The thanks of the editor and the publication committee of the Manchester Historic Association are due to His Honor Mayor Eugene E. Reed, Mr. Edward C. Smith, city clerk, for advice and help, and to all others who have kindly given their support toward publishing these early records of the township of Manchester, formerly incorporated as Derryfield. G. WALDO BROWNE. EDGAR J. KNOWLTON. MARY BELL WILLSON.

WILLIE E. DODGE.

CHARLES B. SPOFFORD.

STATE OF NEW HAMPSHIRE.

HILLSBOROUGH, SS.

I, the undersigned, Chairman of the Publication Committee of the Manchester Historic Association, to whom has been assigned the task of compiling and editing the Early Records of Manchester, N. H., certify that the following transcript of the original books is a true and correct copy. GEORGE WALDO BROWNE.

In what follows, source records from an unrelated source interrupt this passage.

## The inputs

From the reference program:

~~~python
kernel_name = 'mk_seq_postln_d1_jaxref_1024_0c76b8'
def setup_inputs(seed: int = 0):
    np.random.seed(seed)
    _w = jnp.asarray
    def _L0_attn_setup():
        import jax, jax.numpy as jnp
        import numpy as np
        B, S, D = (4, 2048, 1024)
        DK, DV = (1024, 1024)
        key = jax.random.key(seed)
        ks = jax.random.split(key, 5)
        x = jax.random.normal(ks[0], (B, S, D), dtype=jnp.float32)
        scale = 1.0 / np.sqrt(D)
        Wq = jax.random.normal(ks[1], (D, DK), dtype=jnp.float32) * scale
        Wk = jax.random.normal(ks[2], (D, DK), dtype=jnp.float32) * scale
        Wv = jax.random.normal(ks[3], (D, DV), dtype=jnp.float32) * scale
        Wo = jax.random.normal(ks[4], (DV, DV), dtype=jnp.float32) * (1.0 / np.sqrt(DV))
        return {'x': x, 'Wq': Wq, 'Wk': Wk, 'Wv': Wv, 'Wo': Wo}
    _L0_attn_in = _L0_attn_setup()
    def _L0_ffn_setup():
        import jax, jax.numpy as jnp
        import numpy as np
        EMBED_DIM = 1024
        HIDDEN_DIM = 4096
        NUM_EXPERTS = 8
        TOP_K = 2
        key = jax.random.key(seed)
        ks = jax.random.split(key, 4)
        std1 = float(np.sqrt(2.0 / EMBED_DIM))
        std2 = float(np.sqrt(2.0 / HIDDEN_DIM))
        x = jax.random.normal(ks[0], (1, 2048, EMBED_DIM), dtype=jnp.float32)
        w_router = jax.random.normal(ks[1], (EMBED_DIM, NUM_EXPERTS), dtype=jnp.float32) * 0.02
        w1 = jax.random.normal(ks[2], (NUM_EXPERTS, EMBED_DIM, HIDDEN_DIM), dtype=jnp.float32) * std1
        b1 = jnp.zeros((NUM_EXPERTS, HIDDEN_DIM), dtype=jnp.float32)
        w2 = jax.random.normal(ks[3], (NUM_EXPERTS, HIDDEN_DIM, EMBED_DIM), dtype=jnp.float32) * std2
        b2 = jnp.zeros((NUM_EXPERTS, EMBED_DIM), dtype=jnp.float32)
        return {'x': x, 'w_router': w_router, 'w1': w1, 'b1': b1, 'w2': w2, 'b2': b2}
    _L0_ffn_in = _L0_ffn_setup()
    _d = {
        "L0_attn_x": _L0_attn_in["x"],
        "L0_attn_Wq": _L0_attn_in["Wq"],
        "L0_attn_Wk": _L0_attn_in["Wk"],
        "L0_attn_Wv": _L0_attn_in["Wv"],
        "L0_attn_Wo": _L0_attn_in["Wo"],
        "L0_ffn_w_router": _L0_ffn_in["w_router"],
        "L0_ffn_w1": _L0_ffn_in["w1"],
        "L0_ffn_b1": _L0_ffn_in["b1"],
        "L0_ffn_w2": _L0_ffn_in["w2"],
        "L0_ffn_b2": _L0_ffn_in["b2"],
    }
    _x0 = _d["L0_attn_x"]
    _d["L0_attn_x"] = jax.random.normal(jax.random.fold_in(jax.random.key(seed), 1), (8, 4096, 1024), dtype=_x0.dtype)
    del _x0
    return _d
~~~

MANCHESTER, N. H., November 24, 1910. Subscribed and sworn to before me, this twenty-fourth day of November, A. D. 1910.

HARRY T. LORD,

Justice of the Peace.

12

INTRODUCTION.

The seven years, 1829 to 1835, covered by this volume, was a period of comparative indifference to progress, though the spirit of the new order of activity was being felt. The inventory for 1829 gave 196 taxpayers; that for 1835, 231, not including in either case the nonresidents. The taxes for the first year amounted to $932.01 (state, $107.60; county, $73.60; town, $750.81); for the last year, state, $173.50; county, $27.39; town, $853.62; total, $1,054.71.

If the increase of population and business was slight, it could be already seen that it trended towards the settlement about the Falls, which awakened feelings of jealousy and rivalry on the part of those living in other parts of the town. An attempt to repair the old meetinghouse and make of it a townhouse was voted down by those from "the new village" in 1832. Two years later the matter again came up for consideration and was rejected, but in 1836 a vote was taken to that effect.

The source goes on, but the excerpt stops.